■ **Records supplied**:
══════════
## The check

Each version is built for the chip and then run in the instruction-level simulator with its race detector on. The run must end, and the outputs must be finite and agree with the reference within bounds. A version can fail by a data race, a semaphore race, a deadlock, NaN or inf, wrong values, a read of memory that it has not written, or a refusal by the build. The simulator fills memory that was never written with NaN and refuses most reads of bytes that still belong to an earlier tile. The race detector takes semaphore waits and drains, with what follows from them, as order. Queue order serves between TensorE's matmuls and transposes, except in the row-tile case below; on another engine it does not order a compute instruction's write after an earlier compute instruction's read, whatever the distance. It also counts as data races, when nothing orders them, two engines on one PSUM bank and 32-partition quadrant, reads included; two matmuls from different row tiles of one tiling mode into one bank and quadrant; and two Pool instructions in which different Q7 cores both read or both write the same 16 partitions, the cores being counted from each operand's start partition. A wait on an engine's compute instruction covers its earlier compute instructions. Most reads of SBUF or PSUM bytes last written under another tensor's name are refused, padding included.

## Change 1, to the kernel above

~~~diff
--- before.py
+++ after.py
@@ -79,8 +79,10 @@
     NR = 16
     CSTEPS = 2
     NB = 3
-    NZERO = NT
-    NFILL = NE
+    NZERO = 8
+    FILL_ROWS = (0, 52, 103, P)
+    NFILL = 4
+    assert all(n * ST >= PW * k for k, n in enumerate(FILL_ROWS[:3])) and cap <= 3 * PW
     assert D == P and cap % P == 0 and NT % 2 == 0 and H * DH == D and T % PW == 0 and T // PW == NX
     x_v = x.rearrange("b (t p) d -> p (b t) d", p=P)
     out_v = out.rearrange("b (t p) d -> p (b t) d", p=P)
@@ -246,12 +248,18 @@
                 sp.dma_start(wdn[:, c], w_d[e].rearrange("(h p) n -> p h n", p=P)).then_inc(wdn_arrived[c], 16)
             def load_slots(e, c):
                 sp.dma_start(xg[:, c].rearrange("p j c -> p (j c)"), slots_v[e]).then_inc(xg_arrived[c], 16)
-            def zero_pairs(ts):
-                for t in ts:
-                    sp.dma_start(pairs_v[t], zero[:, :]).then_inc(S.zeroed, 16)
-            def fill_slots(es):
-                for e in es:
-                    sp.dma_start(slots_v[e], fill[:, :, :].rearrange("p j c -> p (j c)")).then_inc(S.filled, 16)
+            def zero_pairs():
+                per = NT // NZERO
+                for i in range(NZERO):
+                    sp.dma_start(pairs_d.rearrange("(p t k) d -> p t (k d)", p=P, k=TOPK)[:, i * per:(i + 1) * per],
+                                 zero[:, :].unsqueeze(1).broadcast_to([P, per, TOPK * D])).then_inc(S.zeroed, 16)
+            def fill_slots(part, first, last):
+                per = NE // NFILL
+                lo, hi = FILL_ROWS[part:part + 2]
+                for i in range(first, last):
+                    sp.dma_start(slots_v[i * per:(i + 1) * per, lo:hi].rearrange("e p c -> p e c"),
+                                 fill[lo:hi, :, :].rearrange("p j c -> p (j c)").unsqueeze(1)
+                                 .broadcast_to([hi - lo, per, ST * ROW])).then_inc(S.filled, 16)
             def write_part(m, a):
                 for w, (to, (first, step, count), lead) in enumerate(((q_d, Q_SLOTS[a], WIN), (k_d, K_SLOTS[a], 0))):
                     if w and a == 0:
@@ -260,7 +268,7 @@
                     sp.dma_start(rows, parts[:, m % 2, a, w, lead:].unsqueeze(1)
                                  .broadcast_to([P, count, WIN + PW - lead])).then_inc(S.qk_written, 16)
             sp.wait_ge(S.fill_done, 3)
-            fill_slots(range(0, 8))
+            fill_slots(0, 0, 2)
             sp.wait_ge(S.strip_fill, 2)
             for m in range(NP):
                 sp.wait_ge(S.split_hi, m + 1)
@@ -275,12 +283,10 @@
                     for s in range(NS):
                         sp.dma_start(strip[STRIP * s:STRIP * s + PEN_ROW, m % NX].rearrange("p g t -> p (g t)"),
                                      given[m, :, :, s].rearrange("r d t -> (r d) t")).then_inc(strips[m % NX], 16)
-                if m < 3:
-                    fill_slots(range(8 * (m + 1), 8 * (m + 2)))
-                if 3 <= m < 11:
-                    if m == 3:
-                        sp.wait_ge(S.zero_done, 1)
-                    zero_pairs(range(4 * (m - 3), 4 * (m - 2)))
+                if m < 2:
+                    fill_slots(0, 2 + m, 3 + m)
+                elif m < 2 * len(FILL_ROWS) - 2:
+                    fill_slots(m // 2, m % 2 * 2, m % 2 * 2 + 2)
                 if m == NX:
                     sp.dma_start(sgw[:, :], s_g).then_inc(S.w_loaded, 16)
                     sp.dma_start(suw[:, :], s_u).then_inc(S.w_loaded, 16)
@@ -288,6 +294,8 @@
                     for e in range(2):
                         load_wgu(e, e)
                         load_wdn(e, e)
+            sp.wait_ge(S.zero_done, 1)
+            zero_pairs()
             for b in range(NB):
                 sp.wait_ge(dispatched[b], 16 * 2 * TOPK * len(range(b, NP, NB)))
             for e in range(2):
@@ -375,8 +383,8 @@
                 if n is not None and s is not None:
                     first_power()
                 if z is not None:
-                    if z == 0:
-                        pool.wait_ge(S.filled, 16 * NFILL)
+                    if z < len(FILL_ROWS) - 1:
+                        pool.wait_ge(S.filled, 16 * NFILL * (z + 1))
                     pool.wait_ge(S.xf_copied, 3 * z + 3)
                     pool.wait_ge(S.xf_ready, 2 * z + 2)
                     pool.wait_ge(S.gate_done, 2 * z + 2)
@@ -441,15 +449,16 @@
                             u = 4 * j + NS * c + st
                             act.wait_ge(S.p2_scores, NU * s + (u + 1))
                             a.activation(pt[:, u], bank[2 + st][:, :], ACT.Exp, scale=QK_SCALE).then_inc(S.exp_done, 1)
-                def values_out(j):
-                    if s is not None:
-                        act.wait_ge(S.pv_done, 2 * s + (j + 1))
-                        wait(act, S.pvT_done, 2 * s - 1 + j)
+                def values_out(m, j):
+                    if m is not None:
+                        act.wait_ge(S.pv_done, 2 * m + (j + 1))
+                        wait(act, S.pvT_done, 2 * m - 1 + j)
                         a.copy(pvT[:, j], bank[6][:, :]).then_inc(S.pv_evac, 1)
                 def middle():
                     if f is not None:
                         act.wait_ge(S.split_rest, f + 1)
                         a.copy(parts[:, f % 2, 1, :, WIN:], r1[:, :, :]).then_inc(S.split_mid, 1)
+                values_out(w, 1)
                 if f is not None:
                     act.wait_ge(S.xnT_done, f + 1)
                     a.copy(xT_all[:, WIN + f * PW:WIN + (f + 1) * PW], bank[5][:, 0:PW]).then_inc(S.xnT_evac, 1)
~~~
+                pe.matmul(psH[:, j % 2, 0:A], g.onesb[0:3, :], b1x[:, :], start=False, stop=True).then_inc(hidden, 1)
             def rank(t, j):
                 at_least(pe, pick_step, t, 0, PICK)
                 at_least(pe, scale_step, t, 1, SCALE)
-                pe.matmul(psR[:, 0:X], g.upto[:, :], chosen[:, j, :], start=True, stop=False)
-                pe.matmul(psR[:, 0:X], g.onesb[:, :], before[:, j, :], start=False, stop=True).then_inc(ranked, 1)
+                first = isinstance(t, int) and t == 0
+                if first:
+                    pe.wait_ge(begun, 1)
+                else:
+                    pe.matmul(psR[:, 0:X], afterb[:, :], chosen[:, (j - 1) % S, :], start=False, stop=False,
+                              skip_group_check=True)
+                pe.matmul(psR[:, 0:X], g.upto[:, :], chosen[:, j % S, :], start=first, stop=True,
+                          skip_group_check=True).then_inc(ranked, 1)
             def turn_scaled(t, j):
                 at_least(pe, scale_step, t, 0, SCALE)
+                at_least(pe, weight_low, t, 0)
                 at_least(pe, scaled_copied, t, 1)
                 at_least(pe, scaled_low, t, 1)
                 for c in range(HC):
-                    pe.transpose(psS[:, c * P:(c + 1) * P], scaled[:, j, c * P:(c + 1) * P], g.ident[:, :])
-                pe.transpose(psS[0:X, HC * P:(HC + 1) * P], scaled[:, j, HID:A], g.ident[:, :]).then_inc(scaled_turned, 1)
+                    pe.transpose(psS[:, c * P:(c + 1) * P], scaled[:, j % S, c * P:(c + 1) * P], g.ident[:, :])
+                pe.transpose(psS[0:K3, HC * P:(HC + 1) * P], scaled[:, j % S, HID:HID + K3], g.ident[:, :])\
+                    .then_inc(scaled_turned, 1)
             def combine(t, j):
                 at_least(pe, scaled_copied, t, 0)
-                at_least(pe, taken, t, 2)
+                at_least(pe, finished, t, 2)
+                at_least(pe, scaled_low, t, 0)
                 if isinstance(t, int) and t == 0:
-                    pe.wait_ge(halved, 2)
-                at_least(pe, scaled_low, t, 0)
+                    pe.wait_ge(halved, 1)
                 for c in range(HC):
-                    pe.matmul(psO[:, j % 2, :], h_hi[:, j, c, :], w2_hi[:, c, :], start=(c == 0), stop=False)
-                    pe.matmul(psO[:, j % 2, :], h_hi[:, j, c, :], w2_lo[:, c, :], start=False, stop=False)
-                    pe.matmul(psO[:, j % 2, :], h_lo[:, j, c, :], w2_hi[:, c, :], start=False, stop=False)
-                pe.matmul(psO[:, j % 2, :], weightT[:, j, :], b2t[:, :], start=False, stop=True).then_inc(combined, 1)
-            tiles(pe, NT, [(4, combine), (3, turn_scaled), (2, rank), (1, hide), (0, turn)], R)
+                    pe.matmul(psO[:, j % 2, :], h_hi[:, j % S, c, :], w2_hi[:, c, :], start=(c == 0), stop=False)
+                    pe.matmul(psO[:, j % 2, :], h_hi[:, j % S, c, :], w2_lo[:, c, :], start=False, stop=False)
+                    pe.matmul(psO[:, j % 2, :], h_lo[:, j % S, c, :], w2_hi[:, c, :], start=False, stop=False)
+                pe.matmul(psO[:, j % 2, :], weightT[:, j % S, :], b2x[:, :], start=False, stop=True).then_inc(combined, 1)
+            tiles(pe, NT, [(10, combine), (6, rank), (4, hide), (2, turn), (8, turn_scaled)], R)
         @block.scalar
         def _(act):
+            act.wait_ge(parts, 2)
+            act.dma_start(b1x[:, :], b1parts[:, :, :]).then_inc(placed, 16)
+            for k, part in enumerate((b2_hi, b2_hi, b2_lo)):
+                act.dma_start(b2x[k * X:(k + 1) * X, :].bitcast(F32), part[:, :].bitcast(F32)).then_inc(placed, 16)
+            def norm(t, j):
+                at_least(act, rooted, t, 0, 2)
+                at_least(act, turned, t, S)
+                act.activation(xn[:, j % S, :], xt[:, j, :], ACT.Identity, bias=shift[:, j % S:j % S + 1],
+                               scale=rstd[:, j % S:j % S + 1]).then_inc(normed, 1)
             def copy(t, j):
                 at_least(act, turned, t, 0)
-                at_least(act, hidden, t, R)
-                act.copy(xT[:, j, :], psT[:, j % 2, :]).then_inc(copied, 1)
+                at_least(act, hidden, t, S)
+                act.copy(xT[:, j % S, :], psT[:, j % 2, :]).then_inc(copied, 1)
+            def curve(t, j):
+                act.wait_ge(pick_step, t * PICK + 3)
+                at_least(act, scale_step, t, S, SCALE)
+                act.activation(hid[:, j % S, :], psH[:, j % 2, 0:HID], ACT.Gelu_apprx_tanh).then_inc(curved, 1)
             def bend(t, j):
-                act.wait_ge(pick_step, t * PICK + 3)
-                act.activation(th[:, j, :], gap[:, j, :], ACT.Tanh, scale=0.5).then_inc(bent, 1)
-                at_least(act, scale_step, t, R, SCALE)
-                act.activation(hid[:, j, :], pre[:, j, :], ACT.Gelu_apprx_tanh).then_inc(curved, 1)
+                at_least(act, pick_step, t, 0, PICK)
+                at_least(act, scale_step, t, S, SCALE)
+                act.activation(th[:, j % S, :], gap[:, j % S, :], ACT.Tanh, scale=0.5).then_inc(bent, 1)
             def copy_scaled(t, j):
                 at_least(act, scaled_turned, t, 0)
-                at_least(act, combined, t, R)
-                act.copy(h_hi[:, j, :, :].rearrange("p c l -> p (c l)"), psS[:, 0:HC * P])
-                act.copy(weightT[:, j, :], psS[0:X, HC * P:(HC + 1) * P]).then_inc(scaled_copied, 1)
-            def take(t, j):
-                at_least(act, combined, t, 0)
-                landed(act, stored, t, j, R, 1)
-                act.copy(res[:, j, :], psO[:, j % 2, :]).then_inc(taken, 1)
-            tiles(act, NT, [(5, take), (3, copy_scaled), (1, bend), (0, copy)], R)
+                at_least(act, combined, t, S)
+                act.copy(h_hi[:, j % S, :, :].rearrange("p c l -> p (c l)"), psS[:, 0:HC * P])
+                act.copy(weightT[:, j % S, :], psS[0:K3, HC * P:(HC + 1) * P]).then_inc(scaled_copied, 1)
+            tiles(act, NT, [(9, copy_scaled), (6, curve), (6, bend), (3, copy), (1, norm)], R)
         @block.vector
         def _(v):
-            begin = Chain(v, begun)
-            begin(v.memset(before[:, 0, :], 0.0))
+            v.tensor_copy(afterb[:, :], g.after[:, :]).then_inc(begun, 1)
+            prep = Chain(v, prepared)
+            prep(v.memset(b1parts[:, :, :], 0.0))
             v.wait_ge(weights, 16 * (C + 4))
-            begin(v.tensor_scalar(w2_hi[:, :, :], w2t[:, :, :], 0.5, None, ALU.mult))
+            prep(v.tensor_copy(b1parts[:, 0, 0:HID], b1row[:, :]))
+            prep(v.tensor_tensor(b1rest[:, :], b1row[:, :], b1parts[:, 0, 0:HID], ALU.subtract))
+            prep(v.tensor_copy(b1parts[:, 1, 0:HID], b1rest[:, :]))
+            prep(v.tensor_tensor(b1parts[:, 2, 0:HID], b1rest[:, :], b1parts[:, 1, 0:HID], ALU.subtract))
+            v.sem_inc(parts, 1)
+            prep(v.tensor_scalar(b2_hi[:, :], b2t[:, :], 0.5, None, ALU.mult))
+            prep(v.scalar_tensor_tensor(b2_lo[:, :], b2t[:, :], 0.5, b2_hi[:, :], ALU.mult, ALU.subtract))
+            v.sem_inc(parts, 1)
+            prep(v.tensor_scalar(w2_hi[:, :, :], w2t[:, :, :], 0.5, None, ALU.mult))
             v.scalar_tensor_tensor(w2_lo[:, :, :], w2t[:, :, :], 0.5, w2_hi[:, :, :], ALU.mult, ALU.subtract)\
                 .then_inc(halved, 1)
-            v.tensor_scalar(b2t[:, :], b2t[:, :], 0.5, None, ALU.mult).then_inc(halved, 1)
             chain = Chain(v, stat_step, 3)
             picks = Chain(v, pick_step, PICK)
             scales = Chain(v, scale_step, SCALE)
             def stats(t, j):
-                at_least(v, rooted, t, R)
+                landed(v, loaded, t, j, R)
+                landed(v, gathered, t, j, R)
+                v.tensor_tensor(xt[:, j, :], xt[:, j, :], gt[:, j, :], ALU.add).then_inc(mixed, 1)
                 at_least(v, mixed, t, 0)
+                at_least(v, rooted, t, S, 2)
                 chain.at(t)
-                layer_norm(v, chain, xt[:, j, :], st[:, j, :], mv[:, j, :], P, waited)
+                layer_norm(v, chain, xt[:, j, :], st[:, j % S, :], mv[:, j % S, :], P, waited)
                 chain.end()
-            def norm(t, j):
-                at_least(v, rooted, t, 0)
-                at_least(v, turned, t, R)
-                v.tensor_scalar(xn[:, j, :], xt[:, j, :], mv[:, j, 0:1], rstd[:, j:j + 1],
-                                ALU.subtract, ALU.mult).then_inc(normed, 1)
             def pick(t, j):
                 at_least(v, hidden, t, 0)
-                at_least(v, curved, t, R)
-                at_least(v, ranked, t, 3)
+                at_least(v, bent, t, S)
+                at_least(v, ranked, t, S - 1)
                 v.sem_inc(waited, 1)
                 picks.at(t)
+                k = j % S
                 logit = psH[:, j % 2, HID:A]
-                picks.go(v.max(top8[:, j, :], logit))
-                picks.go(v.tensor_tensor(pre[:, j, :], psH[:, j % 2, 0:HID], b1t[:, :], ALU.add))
══════════
Show the lines of the records above that mention "combined".

■ **Output for this exercise**:
-                pe.matmul(psO[:, j % 2, :], weightT[:, j, :], b2t[:, :], start=False, stop=True).then_inc(combined, 1)
+                pe.matmul(psO[:, j % 2, :], weightT[:, j % S, :], b2x[:, :], start=False, stop=True).then_inc(combined, 1)
-                at_least(act, combined, t, R)
-                at_least(act, combined, t, 0)
+                at_least(act, combined, t, S)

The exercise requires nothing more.